**WHAT YOU SHOULD DO**
Among the entries below, please show each line that carries the word "adjT".

--- START ---

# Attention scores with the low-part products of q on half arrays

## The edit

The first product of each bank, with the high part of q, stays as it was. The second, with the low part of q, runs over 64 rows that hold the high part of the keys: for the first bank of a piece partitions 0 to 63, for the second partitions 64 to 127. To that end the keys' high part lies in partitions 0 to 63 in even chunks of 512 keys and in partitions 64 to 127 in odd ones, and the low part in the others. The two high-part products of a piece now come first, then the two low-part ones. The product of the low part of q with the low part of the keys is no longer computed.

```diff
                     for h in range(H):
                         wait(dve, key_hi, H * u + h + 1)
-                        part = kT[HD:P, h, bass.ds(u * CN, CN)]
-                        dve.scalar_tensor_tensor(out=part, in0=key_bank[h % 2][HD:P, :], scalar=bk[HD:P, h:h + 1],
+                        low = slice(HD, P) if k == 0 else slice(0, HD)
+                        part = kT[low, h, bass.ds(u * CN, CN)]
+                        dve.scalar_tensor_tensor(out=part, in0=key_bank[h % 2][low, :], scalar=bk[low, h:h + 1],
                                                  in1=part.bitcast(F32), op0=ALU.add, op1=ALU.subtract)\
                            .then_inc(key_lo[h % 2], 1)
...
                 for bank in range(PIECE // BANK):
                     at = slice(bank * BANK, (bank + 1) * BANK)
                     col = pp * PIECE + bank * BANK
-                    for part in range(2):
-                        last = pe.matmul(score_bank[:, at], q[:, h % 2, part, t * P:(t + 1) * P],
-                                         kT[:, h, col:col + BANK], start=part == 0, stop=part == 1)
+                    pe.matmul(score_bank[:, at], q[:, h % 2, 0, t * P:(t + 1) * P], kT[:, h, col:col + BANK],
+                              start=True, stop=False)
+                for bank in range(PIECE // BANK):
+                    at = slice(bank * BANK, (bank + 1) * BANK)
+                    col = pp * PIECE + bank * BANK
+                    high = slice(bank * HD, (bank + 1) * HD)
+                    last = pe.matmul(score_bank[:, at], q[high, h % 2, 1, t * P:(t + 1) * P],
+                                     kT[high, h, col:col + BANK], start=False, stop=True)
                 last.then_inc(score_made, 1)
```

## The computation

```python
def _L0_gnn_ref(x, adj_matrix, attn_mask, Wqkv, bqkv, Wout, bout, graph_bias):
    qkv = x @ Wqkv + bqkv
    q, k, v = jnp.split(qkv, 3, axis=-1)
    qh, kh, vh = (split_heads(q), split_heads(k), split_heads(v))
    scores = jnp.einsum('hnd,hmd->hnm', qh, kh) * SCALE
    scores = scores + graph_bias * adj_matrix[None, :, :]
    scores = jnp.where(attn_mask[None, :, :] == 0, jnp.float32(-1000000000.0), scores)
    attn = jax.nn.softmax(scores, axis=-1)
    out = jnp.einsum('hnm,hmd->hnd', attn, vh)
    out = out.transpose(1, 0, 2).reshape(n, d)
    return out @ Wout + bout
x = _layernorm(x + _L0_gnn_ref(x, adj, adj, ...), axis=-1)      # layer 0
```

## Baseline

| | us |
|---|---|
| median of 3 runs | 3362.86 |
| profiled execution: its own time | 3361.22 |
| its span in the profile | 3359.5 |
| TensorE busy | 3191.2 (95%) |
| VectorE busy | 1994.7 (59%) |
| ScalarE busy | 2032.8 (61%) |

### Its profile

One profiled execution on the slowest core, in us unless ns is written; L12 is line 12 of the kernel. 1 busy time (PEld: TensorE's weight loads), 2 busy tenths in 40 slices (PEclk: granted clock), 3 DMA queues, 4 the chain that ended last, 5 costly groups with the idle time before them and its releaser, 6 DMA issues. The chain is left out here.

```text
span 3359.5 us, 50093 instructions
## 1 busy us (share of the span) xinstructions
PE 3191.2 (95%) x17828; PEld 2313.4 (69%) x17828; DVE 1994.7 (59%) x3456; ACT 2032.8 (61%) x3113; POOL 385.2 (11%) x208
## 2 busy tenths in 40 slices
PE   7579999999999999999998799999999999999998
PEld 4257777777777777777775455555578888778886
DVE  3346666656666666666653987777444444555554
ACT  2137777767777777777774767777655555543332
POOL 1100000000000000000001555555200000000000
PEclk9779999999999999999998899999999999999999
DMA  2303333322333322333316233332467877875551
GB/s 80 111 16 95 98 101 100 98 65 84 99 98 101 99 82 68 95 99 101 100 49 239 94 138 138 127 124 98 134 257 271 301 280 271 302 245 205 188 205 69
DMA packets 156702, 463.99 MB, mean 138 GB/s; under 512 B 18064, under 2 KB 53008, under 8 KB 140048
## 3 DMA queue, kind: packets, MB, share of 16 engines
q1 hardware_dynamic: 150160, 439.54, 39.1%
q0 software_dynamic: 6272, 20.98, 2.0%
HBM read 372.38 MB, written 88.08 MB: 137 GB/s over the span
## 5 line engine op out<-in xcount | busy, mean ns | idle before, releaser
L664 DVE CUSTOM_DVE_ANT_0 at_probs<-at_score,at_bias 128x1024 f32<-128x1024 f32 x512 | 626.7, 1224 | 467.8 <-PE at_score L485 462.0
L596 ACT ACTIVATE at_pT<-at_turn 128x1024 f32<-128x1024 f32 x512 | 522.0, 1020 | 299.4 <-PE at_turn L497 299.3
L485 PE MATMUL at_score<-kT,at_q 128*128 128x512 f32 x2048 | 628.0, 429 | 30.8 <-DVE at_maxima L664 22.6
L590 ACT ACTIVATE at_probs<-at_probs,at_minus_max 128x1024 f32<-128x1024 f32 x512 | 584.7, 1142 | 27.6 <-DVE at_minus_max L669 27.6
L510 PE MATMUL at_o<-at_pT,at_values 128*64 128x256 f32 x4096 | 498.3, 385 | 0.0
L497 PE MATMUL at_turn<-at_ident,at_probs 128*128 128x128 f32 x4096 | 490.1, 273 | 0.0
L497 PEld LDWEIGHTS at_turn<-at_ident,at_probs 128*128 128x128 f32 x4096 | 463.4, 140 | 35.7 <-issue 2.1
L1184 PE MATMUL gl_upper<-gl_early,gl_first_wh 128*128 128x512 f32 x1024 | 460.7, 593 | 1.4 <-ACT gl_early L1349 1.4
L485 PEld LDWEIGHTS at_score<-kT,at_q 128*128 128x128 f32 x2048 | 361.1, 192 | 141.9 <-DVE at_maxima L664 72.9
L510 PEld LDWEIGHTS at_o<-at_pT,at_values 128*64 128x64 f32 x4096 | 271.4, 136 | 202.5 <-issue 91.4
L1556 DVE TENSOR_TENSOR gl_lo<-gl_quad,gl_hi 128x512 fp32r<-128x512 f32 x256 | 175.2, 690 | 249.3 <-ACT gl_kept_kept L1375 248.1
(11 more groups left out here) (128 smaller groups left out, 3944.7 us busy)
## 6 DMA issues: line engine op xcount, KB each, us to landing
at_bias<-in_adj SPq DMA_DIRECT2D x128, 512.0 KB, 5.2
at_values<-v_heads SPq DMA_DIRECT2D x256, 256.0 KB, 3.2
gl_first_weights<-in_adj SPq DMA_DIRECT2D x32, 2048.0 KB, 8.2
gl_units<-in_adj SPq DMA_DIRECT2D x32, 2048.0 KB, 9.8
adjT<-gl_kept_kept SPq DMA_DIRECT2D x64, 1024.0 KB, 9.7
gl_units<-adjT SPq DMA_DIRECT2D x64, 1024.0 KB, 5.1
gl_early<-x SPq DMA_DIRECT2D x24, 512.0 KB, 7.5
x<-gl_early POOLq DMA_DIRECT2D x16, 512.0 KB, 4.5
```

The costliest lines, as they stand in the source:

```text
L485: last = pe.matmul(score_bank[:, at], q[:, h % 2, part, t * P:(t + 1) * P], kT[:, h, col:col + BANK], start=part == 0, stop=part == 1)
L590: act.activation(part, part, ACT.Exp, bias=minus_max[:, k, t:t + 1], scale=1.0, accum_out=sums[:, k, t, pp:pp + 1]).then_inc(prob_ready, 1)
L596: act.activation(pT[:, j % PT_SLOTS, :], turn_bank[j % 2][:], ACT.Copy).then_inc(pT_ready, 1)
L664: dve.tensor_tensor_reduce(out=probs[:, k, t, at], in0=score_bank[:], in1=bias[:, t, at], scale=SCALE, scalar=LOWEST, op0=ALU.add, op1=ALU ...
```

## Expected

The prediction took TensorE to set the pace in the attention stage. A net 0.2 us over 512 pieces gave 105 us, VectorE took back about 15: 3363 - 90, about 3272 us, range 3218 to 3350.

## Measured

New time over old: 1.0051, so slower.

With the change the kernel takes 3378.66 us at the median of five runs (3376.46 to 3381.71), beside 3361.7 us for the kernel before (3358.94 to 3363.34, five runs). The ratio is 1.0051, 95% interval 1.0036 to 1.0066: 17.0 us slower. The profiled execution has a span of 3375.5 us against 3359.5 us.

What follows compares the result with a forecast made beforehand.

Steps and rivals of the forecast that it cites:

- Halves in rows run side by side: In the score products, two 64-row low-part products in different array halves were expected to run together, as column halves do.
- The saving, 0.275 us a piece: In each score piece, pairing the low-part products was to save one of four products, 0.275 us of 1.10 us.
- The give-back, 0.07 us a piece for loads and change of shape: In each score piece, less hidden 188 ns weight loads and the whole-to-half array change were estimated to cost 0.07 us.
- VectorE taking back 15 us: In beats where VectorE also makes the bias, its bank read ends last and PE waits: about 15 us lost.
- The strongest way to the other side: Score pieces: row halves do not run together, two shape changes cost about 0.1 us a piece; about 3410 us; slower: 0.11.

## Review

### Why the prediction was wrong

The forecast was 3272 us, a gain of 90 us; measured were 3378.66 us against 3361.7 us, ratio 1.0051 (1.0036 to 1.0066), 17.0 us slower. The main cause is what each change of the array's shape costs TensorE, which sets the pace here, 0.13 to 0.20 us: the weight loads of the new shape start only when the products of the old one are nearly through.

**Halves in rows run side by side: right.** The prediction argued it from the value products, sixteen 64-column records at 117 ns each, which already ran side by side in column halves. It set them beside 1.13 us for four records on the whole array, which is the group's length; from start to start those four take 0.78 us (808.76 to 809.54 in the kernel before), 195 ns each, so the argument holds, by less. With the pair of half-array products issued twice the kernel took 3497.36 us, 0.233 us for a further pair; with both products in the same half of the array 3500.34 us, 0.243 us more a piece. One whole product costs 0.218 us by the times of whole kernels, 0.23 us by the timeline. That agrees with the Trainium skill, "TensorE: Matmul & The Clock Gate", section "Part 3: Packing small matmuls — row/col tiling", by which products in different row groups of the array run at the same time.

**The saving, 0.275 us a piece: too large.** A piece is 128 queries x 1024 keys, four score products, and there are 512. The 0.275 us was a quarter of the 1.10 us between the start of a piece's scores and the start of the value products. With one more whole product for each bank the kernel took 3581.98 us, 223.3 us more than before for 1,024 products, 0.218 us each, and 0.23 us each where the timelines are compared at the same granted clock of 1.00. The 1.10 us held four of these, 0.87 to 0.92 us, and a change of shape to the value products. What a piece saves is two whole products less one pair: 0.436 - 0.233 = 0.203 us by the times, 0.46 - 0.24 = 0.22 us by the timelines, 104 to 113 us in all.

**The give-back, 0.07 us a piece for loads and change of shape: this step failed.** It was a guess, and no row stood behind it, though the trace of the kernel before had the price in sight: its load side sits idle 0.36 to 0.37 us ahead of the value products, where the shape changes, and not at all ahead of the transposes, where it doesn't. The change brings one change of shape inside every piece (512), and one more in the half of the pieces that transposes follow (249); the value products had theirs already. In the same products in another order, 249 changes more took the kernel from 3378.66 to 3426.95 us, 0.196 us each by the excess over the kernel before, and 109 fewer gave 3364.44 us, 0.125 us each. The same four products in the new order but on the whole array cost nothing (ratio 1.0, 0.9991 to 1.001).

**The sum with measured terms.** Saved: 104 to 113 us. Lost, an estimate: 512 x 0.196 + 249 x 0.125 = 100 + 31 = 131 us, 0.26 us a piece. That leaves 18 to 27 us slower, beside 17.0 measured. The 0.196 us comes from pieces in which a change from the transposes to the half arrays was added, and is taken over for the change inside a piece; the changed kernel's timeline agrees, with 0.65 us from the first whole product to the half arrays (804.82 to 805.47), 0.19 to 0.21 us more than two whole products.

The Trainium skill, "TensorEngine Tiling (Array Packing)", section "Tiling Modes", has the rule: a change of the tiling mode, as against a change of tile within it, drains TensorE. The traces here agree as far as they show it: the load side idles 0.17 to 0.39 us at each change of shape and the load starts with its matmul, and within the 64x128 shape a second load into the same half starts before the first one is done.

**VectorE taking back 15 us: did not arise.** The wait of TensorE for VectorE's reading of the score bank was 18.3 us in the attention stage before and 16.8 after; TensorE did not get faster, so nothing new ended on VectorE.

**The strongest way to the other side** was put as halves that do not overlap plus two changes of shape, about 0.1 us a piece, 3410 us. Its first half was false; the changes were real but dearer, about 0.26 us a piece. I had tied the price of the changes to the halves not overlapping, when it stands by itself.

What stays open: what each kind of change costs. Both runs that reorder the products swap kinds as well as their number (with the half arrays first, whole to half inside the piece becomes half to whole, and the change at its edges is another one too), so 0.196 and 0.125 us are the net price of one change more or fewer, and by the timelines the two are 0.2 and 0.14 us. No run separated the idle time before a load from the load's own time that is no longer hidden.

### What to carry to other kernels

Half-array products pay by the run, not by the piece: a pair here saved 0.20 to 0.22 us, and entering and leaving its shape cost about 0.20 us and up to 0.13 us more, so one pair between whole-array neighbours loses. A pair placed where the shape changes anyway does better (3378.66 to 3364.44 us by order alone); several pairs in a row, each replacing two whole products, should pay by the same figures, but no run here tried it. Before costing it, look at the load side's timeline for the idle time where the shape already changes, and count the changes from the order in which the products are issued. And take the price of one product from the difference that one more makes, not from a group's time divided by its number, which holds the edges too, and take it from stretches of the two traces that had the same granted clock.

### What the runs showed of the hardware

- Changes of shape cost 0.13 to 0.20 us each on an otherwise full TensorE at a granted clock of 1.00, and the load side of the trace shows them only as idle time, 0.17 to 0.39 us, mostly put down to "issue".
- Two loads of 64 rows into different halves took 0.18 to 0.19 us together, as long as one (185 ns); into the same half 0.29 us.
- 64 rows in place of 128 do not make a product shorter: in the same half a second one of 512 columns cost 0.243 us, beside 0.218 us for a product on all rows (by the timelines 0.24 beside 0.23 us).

--- END ---

**WORKED SOLUTION**
adjT<-gl_kept_kept SPq DMA_DIRECT2D x64, 1024.0 KB, 9.7
gl_units<-adjT SPq DMA_DIRECT2D x64, 1024.0 KB, 5.1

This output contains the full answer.